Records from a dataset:

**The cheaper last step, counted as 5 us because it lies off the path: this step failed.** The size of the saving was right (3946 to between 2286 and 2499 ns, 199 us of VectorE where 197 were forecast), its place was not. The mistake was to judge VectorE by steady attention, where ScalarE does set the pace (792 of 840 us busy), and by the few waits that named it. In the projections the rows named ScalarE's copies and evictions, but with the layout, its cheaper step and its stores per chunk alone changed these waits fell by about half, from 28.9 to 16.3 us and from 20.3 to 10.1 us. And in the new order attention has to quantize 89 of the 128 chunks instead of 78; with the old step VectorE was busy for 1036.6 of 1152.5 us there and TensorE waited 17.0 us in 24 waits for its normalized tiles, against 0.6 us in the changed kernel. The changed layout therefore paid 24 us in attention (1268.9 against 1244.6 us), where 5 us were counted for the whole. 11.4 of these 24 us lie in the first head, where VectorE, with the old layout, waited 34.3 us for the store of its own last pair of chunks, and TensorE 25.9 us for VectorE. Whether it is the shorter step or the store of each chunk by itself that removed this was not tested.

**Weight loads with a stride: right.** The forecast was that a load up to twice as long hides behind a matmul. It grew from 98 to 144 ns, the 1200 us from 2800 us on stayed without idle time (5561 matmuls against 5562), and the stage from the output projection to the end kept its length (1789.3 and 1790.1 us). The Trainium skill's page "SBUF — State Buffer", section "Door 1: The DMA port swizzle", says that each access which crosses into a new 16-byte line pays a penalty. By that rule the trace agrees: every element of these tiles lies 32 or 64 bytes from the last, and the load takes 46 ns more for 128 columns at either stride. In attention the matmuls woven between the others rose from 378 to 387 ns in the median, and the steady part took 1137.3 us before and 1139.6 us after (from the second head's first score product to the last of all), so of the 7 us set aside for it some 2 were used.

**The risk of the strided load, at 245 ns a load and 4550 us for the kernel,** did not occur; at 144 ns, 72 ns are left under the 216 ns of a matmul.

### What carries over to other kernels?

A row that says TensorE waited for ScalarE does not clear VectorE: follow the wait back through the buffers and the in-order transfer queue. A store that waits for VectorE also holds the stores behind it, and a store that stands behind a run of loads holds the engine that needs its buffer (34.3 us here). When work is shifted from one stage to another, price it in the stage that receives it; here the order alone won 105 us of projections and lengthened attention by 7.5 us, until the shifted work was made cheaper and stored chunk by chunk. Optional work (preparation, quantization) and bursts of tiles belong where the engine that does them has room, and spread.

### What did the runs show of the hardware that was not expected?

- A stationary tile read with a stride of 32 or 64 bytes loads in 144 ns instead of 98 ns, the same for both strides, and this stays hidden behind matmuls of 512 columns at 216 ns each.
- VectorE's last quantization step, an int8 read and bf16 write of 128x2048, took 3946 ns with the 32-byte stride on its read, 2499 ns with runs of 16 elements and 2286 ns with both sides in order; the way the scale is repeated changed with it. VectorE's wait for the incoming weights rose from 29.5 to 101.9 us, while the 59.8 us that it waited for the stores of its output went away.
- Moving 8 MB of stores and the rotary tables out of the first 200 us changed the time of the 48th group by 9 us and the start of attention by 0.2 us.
==
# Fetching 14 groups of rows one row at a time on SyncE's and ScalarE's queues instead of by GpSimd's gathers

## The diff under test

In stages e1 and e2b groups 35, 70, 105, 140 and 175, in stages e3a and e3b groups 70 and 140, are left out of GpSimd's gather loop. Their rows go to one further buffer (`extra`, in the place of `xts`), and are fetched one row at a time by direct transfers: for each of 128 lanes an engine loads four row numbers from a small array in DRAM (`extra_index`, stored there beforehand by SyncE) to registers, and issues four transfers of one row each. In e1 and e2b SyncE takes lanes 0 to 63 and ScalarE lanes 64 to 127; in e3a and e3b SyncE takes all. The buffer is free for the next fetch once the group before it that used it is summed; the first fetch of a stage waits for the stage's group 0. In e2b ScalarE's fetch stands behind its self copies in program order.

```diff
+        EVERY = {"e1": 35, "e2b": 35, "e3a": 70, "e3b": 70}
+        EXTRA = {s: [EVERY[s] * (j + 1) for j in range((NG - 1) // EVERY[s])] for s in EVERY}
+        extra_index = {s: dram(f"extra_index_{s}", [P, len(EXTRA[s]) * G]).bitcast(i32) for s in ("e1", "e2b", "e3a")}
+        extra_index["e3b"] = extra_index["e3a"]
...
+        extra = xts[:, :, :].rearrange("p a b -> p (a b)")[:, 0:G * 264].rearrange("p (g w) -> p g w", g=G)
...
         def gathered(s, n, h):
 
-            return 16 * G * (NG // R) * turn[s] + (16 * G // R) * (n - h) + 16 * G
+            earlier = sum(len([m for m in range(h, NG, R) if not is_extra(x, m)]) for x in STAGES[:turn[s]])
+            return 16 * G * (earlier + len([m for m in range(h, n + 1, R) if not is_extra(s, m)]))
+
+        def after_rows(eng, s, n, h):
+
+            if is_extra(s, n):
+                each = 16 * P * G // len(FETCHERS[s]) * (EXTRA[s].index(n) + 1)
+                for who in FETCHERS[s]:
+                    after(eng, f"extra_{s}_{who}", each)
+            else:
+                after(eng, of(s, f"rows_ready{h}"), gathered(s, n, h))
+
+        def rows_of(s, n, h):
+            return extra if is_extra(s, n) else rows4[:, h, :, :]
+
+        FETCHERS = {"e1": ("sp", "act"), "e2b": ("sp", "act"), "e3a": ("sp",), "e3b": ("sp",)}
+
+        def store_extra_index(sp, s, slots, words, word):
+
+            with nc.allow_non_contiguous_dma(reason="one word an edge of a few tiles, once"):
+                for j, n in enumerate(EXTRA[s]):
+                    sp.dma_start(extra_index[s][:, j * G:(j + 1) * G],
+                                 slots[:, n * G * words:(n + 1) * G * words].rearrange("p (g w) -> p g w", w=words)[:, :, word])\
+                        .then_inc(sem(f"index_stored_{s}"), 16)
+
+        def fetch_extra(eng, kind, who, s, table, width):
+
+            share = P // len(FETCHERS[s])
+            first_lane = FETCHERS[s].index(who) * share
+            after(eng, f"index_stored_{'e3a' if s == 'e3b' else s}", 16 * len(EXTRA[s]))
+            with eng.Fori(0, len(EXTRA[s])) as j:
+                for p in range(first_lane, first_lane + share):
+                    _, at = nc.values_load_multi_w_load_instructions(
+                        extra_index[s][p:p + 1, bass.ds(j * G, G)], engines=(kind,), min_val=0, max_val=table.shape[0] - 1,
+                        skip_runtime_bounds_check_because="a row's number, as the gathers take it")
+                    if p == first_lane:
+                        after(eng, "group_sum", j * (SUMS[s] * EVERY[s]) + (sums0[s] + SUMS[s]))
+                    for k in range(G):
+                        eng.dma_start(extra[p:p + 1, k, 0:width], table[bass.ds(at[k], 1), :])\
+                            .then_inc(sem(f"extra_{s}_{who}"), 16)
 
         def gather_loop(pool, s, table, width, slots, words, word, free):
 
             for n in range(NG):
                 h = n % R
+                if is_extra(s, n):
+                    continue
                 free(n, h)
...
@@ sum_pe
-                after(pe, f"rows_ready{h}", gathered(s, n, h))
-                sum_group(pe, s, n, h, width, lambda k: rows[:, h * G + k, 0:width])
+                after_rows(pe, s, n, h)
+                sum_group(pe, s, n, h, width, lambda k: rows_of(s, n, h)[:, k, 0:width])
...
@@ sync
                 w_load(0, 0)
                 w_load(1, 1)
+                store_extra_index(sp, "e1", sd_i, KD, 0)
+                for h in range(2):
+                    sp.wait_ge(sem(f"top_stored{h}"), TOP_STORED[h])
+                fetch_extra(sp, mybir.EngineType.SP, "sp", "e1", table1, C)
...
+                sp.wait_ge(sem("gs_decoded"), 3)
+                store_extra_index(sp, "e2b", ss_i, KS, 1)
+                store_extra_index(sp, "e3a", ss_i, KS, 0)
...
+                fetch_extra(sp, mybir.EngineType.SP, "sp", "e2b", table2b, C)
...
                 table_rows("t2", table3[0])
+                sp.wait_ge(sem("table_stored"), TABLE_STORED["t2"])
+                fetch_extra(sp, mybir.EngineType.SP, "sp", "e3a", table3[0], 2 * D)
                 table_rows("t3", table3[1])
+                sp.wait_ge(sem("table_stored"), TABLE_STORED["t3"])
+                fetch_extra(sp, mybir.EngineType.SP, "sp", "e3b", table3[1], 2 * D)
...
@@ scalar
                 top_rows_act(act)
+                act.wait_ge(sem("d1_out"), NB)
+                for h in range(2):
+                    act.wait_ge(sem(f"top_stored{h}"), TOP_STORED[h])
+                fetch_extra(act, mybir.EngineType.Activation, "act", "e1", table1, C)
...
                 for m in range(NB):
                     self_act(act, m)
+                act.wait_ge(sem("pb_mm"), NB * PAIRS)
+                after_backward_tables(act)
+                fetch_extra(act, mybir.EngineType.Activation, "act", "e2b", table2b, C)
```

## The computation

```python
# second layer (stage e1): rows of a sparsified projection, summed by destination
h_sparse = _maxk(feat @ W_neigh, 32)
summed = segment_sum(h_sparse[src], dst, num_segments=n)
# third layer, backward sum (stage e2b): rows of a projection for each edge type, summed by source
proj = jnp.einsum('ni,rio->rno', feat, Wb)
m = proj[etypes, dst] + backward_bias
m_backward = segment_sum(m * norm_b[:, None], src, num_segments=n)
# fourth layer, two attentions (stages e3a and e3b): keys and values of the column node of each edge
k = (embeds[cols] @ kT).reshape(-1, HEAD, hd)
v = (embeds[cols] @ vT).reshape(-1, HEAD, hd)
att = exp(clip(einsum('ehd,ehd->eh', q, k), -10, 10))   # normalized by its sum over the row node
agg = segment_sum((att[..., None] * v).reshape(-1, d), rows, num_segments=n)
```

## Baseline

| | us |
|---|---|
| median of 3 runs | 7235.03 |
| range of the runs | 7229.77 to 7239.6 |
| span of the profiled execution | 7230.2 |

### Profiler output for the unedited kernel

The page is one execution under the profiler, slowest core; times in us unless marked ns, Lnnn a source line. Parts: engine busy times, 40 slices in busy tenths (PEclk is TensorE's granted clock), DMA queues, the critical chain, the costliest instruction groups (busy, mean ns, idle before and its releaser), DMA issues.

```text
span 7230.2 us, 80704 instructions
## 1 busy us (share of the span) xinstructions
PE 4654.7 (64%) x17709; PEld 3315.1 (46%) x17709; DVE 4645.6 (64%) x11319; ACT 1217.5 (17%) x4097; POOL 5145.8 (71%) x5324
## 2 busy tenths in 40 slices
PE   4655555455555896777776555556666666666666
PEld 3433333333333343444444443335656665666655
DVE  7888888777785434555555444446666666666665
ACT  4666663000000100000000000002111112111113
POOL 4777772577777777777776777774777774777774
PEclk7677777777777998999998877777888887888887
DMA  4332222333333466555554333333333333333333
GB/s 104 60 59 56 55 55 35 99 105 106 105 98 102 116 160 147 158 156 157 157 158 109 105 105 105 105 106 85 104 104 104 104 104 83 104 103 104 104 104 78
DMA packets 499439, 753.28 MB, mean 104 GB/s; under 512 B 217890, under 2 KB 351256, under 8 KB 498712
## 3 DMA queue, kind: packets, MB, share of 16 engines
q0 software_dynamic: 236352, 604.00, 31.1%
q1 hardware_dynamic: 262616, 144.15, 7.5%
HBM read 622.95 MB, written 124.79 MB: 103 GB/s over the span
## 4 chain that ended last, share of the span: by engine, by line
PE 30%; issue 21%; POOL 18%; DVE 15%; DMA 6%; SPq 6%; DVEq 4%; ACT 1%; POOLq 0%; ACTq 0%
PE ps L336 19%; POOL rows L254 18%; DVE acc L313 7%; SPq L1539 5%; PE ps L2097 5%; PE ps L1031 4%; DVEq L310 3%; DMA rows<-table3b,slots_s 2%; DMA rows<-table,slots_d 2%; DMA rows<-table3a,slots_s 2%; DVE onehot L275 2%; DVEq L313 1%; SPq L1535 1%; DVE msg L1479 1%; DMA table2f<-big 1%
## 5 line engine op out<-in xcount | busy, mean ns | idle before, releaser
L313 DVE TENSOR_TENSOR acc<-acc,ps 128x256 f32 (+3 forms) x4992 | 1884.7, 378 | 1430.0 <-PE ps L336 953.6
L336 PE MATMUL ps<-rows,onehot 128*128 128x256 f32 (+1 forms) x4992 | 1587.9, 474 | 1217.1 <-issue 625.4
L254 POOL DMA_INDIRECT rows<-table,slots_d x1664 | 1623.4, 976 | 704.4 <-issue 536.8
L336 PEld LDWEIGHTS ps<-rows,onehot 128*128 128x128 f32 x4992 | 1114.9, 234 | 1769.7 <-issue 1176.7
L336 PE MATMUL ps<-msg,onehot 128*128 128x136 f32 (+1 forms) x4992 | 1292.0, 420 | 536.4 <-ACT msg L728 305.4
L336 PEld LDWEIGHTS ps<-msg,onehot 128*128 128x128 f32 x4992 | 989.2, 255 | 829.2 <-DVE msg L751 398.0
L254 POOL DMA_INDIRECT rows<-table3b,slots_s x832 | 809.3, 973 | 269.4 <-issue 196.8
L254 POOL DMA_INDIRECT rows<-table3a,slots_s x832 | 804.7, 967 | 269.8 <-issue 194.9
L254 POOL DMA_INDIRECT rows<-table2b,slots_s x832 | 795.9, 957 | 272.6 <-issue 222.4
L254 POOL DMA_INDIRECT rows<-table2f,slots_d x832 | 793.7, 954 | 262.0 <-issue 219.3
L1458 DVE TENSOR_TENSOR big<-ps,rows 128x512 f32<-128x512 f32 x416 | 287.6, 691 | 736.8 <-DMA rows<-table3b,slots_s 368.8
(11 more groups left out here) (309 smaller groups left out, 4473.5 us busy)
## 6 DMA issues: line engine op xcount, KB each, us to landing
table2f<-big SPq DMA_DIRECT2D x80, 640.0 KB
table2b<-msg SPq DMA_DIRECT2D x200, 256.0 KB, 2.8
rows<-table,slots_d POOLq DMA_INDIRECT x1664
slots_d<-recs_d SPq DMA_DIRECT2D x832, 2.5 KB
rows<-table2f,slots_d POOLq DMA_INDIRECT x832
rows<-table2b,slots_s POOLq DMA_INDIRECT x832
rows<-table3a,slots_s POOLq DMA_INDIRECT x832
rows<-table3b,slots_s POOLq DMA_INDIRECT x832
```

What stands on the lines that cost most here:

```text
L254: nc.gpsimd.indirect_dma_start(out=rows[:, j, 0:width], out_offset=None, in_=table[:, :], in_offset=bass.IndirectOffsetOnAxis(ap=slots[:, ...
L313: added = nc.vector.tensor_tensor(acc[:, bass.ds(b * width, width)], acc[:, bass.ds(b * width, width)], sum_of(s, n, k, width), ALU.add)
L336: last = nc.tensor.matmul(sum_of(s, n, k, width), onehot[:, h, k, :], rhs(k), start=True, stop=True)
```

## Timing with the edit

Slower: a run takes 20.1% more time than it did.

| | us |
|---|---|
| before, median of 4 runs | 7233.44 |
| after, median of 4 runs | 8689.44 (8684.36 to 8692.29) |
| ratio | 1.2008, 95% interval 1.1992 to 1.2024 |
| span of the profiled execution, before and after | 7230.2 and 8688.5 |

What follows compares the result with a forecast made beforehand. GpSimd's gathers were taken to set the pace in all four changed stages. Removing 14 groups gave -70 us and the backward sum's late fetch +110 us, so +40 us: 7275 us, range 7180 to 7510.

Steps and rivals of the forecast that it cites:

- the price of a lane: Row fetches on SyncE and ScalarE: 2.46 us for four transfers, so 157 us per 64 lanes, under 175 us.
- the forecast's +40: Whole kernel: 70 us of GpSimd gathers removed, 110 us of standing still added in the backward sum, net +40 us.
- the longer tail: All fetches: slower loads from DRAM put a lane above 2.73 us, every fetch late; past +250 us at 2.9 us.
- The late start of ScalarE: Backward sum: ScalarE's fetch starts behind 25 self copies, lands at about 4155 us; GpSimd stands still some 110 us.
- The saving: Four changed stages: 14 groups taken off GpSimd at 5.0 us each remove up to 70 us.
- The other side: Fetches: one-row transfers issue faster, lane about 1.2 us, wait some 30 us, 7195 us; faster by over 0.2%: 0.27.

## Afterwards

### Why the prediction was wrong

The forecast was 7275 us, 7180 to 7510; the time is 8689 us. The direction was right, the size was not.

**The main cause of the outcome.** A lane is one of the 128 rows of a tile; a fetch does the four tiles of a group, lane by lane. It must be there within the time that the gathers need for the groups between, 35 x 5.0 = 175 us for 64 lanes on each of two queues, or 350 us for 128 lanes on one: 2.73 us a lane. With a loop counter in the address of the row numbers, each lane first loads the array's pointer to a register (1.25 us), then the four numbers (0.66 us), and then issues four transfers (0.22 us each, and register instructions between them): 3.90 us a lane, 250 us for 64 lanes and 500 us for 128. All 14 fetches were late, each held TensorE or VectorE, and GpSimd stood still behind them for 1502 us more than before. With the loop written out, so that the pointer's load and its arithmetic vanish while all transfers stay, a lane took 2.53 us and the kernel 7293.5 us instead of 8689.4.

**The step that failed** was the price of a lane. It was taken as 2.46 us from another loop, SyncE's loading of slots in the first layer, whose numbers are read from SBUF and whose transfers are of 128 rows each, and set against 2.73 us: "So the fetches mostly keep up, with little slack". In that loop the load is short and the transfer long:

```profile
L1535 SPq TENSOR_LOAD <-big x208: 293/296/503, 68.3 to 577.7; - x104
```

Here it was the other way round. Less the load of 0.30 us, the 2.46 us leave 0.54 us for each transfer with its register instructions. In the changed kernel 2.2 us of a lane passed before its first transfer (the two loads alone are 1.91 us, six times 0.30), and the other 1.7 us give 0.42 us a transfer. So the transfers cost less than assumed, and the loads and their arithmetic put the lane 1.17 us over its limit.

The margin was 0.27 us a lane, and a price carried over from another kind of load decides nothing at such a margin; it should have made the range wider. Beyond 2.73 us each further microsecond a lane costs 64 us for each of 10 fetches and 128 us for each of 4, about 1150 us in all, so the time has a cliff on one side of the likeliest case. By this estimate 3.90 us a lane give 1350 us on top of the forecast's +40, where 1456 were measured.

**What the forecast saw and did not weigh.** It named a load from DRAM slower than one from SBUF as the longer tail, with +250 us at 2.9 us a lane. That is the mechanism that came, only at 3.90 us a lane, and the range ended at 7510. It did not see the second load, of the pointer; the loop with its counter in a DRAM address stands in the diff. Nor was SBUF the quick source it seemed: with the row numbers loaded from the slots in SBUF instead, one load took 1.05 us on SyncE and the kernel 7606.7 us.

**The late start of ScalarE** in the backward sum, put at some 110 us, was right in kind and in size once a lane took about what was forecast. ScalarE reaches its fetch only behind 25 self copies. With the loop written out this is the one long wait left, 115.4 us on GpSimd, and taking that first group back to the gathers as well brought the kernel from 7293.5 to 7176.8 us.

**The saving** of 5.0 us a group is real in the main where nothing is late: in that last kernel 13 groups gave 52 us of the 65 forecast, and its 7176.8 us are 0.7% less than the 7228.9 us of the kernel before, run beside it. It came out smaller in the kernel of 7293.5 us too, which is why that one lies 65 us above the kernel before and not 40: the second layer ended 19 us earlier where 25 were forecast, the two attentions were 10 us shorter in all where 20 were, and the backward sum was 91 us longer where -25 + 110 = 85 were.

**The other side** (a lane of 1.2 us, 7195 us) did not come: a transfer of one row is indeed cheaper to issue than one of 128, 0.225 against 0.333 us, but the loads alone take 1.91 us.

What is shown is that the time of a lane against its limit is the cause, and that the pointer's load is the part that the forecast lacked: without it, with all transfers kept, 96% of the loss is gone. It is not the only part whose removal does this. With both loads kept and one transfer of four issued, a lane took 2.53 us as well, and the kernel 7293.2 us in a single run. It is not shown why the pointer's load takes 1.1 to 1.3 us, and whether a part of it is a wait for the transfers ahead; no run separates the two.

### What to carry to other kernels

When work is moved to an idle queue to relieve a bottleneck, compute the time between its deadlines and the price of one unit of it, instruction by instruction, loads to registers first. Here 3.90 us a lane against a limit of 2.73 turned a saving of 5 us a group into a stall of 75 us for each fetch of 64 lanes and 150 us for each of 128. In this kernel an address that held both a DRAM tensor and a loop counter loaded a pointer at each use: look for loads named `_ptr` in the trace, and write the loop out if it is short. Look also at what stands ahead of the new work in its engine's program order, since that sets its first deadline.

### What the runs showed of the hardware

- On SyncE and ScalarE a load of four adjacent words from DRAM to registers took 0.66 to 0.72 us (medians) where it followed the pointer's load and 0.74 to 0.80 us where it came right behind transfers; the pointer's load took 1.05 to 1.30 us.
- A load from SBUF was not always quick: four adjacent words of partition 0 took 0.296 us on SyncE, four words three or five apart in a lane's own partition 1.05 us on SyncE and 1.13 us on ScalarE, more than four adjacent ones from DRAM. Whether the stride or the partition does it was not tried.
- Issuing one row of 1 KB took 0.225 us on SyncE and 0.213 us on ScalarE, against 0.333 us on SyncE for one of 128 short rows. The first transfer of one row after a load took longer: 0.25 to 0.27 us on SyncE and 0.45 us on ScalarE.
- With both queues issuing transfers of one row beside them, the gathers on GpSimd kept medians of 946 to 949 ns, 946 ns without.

* TASK PROMPT
Once every line above has been checked for the string "POOLq", give the number of matching lines and nothing more.

* RESPONSE
6